From a gay circle of artists in Paris where he is seeing Whistler, Pennell and Abbey, with Dana Gibson, Davis writes, "Say you do not mind waiting until the middle of August for me, and when I come back this time I shall make a long stay with you at Marion and tell you lots of things I have not written about."
"I look forward already over the miles and days and months and just see us sitting together at Marion and telling each other how good it is to be together again and holding each other's hands".
He has decided that "instead of being a cafe-chantant singer I should like to be an Austrian baron and own a castle on a hill with a red roofed village around it."

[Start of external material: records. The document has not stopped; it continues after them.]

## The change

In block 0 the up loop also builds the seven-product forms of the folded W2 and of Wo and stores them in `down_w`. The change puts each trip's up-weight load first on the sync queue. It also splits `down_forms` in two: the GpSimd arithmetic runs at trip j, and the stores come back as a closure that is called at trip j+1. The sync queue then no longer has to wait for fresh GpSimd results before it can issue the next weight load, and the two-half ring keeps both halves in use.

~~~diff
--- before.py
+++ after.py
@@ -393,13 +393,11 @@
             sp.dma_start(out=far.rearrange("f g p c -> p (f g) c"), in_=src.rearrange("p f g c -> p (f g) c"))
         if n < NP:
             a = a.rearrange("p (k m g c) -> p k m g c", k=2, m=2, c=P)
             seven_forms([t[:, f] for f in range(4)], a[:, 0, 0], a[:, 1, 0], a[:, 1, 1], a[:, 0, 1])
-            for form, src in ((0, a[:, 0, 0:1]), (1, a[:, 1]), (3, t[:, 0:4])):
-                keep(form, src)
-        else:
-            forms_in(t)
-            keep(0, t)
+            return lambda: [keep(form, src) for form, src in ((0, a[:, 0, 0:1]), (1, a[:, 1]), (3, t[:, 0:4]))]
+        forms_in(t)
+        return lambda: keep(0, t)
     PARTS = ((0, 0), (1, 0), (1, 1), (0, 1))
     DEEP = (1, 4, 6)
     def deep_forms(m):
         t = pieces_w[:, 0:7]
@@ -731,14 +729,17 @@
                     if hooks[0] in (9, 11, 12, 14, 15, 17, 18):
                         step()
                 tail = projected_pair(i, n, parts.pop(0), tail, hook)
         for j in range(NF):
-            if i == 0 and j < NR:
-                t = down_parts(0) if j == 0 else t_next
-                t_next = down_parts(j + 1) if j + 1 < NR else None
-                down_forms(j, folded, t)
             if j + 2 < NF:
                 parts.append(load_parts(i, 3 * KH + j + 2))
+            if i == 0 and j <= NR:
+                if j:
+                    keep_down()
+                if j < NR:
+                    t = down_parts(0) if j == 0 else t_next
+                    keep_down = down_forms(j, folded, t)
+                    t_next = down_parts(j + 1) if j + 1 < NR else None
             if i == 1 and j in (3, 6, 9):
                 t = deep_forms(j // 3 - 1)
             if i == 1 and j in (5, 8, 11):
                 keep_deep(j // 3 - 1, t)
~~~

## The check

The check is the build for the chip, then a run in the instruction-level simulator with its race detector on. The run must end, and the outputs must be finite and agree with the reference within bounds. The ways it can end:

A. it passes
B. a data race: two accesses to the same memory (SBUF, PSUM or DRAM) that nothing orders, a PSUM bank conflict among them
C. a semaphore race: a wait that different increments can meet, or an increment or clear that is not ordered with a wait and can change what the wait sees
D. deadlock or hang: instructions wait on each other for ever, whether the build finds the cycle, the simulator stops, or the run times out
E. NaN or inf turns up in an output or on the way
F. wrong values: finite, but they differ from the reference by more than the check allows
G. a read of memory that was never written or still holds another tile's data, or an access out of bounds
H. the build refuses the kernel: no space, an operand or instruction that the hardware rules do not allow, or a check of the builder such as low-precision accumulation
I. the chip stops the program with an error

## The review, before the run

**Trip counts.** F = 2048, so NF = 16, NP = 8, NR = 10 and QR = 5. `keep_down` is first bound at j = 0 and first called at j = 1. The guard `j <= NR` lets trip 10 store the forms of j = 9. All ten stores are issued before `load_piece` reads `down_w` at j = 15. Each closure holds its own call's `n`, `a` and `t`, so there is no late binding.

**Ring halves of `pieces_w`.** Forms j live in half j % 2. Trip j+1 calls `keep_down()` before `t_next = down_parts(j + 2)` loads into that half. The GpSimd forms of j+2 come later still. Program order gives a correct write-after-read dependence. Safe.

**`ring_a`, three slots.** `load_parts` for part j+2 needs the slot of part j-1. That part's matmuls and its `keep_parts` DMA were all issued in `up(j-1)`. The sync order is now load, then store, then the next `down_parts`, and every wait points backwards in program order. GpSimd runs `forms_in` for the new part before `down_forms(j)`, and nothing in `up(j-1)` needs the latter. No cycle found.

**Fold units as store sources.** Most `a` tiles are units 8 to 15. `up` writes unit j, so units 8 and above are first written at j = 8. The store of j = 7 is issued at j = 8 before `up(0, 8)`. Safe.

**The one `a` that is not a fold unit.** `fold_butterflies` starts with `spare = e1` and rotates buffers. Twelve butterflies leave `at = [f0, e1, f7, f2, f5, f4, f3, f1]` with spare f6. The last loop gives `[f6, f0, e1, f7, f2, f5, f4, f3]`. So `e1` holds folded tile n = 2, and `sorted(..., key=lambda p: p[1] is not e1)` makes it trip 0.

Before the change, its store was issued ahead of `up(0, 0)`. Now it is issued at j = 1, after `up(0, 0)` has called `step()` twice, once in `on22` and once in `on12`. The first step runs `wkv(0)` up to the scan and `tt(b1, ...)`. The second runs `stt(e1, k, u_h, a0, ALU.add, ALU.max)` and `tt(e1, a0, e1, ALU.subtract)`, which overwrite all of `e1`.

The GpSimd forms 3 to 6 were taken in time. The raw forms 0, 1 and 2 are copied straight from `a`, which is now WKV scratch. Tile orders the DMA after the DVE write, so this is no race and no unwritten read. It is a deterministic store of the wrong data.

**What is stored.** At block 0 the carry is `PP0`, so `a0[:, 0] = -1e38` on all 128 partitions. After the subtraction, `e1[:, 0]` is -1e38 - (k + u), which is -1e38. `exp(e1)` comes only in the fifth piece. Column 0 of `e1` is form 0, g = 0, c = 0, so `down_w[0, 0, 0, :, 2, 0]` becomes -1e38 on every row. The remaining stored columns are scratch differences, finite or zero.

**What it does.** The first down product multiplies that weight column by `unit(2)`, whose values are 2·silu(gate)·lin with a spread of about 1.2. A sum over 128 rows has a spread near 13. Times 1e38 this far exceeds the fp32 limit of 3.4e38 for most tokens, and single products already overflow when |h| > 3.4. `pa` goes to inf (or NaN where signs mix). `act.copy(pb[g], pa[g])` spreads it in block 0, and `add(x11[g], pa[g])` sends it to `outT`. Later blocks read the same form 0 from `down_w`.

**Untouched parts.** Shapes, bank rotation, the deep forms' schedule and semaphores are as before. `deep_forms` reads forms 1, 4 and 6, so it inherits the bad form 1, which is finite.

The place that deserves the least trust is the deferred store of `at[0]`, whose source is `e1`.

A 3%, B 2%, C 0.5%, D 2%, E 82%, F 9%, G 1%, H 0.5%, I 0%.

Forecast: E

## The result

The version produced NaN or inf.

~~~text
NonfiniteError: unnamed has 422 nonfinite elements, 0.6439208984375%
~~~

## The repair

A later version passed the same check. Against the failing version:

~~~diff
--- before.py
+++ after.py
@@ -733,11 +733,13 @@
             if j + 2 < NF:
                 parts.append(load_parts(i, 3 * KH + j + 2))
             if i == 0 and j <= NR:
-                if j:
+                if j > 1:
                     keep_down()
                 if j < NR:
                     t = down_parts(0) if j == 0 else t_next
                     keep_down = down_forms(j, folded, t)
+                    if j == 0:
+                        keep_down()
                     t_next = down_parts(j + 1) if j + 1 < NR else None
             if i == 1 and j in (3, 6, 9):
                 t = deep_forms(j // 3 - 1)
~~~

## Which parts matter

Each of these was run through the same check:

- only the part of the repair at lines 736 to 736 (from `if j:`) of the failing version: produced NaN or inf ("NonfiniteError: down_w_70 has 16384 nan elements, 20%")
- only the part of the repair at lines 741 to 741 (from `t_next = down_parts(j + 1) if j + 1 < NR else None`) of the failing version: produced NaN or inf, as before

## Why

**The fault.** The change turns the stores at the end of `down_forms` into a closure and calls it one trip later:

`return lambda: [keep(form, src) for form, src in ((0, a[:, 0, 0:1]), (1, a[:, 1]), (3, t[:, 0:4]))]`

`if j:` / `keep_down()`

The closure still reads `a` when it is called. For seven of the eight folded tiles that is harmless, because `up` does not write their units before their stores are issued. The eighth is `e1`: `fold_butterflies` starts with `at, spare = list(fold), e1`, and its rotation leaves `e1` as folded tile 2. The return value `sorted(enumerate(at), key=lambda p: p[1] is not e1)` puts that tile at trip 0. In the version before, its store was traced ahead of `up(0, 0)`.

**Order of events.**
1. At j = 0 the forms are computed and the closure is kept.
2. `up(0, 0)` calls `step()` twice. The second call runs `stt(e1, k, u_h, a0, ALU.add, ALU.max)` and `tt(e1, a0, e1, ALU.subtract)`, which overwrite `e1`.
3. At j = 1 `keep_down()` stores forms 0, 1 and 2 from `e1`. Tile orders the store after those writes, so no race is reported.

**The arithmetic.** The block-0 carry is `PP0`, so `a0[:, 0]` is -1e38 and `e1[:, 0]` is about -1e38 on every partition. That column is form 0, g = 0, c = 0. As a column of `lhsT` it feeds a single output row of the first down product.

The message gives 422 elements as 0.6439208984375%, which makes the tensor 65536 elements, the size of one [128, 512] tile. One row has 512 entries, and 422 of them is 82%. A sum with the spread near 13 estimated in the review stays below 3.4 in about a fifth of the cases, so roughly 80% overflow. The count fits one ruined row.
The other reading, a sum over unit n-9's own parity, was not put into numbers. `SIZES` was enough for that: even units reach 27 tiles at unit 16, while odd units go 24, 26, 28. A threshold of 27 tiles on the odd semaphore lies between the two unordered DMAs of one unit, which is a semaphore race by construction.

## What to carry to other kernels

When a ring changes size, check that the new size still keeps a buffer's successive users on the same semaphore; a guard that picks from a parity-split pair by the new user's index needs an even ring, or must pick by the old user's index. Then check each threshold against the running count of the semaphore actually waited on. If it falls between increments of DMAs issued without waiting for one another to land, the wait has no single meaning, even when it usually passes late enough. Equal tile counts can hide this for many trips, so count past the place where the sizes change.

Marion appropriates $18,219 at the town meeting! "Of 36 towns reporting as shown by the Highway Commissioner's report our town pays higher taxes for men and teams than any other of the towns doing the kind of work we do, but we do not advise a reduction in wages."
The oil lights drip, and the stone walls and boulders are crushed and "laid 6 in. thick at 72 rds. at $5.90 a rd".
"Put in 11/2 miles of good stone road!" and out in the middle west somebody is trying out a machine that is going to change the "good stone" roads to black oiled highways.
Hard times in the country, and the selectmen feed 221 tramps.
On July 15, Davis is riding home from a supper Henry Irving gave to Bernhart and Rejane with Ellen Terry in a red cardinal cape made from Irving's robe.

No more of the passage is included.